Mohon tunggu...
NewK Oewien
NewK Oewien Mohon Tunggu... Petani - Sapa-sapa Maya

email : anakgayo91@gmail.com

Selanjutnya

Tutup

Humaniora Pilihan

Tak Apa Dipandang 'Hina' demi Pendidikan

25 April 2017   18:53 Diperbarui: 2 Mei 2017   18:28 1371
+
Laporkan Konten
Laporkan Akun
Kompasiana adalah platform blog. Konten ini menjadi tanggung jawab bloger dan tidak mewakili pandangan redaksi Kompas.

Siapa yang tidak setuju pentingnya pendidikaan? Saya kira, kita semua setuju.

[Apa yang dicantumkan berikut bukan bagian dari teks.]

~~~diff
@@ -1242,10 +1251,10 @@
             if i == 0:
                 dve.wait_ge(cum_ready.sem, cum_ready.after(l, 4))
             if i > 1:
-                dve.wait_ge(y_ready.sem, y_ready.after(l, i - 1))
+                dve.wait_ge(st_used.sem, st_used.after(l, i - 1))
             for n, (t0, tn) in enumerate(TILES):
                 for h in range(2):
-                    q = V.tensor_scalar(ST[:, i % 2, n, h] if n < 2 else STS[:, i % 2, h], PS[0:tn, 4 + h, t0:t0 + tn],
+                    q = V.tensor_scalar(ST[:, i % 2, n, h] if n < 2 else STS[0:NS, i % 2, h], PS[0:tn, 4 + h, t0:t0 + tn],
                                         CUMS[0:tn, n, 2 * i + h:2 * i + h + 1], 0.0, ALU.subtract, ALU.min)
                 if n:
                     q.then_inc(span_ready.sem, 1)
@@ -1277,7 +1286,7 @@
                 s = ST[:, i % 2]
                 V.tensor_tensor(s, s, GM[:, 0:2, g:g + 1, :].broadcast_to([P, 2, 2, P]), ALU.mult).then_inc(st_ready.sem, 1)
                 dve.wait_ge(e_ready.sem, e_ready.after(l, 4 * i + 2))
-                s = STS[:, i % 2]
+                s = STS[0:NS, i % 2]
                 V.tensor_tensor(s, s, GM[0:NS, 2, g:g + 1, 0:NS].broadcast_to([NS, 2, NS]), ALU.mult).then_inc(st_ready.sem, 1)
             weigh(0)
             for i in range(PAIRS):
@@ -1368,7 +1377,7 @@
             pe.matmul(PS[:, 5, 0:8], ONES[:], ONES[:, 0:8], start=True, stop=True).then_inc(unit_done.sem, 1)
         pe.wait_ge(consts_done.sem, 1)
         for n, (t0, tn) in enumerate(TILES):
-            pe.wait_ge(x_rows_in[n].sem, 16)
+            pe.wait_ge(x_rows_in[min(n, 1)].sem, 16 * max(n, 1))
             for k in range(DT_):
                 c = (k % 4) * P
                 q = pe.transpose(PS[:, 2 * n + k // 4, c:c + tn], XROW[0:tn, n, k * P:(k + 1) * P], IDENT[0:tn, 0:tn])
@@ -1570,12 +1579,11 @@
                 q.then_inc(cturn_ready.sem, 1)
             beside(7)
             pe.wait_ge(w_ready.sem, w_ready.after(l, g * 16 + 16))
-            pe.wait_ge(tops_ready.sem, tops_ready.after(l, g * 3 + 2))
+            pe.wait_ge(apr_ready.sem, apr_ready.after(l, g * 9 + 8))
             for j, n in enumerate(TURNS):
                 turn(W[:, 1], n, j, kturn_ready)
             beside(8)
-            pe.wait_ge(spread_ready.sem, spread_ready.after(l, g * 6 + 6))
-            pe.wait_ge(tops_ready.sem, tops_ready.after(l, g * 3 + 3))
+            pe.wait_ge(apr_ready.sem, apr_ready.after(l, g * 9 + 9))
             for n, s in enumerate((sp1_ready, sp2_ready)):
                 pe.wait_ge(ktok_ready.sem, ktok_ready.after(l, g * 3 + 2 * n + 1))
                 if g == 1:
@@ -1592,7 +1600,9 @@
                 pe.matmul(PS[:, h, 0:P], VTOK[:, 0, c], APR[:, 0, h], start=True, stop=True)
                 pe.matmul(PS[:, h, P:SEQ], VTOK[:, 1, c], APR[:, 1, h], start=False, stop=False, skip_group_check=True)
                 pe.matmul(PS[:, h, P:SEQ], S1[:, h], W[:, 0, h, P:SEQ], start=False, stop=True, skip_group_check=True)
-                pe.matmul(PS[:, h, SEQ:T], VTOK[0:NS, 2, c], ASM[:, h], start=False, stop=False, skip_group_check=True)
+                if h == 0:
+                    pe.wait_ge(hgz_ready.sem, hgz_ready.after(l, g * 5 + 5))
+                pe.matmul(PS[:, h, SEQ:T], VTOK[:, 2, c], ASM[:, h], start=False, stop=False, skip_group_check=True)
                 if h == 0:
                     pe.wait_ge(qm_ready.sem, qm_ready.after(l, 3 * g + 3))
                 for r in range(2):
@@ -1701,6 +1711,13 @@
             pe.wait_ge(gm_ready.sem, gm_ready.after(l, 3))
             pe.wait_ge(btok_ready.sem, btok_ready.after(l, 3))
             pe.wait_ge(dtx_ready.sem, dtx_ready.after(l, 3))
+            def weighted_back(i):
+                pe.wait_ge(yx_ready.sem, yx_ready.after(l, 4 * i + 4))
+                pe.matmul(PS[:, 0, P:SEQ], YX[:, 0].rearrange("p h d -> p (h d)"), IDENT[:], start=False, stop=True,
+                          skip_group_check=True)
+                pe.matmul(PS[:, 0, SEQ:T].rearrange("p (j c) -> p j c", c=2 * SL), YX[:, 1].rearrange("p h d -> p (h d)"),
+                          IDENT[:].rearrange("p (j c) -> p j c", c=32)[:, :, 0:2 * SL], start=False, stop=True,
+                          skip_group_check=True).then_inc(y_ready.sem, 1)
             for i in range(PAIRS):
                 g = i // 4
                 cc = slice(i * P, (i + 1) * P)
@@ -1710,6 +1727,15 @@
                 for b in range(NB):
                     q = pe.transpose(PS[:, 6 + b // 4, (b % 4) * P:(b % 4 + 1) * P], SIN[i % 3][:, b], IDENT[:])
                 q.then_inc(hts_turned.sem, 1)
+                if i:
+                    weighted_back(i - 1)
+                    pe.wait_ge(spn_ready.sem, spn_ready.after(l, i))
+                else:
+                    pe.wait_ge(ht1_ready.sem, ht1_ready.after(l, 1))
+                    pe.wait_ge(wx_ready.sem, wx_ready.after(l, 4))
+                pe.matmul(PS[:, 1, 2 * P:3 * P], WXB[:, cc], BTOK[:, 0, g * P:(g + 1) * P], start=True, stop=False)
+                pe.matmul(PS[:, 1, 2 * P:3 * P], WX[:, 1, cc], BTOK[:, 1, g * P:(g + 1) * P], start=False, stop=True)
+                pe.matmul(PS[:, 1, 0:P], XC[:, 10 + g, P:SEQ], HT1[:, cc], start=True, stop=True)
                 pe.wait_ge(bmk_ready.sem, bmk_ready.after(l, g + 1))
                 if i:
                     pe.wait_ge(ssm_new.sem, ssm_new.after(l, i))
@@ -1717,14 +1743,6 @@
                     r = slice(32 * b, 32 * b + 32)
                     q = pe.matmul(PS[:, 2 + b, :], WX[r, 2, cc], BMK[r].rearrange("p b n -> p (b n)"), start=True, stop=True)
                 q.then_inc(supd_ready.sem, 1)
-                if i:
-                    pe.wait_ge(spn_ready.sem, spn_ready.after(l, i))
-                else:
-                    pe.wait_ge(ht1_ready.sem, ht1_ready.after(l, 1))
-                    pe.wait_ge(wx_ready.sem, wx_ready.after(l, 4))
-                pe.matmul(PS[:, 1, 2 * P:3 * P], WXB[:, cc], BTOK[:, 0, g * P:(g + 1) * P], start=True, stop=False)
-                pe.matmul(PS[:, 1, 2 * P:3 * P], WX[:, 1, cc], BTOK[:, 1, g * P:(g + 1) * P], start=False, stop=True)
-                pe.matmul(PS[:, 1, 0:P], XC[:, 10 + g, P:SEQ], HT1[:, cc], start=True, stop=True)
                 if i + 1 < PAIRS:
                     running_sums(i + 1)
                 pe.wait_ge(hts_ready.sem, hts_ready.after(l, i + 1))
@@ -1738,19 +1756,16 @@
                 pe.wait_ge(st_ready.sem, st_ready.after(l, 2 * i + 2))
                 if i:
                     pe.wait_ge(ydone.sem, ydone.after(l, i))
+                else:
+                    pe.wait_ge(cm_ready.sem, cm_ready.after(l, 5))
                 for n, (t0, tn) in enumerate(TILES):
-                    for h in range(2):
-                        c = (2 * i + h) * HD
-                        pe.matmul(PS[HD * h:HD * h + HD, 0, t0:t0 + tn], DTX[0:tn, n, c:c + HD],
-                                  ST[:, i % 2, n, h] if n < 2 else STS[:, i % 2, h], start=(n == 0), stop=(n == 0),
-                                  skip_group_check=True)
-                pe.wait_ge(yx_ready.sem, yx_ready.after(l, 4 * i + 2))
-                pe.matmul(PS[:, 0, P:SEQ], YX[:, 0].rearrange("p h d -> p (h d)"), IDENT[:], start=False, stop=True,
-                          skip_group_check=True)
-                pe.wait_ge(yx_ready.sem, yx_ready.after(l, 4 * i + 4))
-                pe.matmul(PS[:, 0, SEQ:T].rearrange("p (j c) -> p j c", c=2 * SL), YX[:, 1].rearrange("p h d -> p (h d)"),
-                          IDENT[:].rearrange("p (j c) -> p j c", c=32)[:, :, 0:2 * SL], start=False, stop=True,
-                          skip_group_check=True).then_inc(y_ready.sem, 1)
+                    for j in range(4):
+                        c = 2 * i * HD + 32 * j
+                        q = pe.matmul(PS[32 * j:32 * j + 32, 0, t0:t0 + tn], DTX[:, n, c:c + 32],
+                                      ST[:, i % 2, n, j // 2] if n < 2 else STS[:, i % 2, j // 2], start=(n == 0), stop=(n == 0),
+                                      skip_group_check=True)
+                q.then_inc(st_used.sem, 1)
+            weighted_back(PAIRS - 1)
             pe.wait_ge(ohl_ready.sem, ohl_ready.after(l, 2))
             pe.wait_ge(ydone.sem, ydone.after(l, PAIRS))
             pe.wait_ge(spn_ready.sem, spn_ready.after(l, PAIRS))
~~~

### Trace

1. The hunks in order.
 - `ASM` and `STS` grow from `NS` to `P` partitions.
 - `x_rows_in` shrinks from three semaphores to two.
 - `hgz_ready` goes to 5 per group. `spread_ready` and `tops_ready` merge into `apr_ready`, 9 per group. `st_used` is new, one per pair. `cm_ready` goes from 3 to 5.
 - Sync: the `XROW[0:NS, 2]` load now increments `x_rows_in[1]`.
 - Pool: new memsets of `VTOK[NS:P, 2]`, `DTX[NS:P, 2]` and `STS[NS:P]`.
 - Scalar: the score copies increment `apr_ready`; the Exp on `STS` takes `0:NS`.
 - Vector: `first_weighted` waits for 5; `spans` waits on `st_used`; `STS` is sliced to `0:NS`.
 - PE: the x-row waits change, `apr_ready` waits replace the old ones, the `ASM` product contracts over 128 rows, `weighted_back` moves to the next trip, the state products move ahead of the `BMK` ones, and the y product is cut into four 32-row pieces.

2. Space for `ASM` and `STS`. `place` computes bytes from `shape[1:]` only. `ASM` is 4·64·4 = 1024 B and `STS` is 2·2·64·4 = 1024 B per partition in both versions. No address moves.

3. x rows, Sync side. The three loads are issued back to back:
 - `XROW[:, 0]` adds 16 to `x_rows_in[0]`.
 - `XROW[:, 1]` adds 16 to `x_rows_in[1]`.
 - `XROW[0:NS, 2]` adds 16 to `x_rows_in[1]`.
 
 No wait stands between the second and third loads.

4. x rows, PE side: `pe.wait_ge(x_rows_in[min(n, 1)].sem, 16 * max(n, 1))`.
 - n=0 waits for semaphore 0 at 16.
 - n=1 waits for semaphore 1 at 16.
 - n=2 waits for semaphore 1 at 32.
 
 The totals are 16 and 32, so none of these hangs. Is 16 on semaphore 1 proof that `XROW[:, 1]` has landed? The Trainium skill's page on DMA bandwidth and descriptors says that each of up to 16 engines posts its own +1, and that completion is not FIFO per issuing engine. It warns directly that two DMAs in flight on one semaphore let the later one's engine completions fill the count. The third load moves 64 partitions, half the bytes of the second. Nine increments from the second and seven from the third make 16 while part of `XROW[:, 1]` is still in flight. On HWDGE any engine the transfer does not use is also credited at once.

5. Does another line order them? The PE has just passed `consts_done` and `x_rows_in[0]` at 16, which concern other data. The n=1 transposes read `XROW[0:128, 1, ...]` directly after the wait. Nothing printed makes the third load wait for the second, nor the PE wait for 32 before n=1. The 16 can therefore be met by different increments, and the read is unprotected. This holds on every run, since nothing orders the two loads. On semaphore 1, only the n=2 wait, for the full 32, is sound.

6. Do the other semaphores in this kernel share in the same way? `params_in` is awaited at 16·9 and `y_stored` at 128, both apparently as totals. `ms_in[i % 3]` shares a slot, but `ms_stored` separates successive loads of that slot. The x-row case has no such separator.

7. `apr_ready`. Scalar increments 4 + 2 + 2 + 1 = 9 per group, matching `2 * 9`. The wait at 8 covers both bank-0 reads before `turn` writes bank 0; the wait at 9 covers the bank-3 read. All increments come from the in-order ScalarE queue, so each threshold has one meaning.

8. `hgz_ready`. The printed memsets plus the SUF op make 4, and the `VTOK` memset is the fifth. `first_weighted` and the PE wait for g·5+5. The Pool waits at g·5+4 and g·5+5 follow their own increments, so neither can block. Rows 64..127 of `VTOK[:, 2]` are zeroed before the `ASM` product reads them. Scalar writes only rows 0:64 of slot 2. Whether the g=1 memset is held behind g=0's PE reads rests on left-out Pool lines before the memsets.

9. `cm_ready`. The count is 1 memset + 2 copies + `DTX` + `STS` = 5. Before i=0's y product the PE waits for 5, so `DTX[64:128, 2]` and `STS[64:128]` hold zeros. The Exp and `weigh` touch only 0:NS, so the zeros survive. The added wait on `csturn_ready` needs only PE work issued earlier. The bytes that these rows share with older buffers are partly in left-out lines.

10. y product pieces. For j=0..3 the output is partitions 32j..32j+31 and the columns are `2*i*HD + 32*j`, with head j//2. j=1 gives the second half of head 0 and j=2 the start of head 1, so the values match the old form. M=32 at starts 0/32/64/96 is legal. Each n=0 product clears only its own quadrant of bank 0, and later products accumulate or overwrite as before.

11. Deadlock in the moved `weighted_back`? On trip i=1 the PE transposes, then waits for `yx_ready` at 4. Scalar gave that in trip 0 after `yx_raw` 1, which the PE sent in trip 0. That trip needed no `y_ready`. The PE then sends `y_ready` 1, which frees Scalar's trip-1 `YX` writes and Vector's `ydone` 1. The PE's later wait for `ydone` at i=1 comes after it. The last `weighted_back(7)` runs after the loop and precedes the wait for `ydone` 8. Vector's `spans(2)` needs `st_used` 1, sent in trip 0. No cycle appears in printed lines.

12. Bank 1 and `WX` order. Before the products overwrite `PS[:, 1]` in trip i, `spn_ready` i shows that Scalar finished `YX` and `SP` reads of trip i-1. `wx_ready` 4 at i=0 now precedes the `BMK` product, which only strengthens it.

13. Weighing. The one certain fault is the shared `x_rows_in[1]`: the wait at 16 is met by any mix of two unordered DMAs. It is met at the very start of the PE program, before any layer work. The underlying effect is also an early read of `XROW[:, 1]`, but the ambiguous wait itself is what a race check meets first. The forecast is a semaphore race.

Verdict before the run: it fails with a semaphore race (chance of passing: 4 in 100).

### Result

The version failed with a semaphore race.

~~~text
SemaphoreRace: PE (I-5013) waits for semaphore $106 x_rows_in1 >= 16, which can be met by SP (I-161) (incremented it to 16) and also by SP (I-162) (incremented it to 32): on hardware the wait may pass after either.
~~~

Alasannya, tidak lain: karena kehidupan yang baik tidak bisa lepas dari hasil pendidikan (belajar) yang baik pula. Anak yang baru lahir, tanpa diajari secara baik dan berkelanjutan, pasti di kala besar nanti akan timpang dalam menjalani aturan kehidupan—yang dibuat moyang terdahulu—itu sendiri.

Contoh sederhananya: seseorang yang sudah dewasa, sebut saja saya, dapat berkomunikasi dengan orang lain tak lepas sebab adanya pendidikan itu sendiri, secara perlahan dan dipaksakan para orang tua setiap hari mengajak anak-anaknya bicara, dan oleh waktu yang terus berlalu serta ‘memori’ telah menyimpan “kata-kata” yang pernah didengar, jadilah—secara perlahan anak itu bisa berbicara. Semua tidak terlepas dari pendidikan, bukan?

Contoh lainnya: Sekonyol-konyolnya maling di siang bolong, pasti belajar membobol kunci; sehina-hinanya seorang koruptor pasti mengecap pendidikan, apalagi yang berhasil menggondol hak rakyat berjumlah fantastis, wah, barang kali pelakunya sudah bergelar Master atau bahkan Doktor. (Catat: contoh ini perlu dibekukan).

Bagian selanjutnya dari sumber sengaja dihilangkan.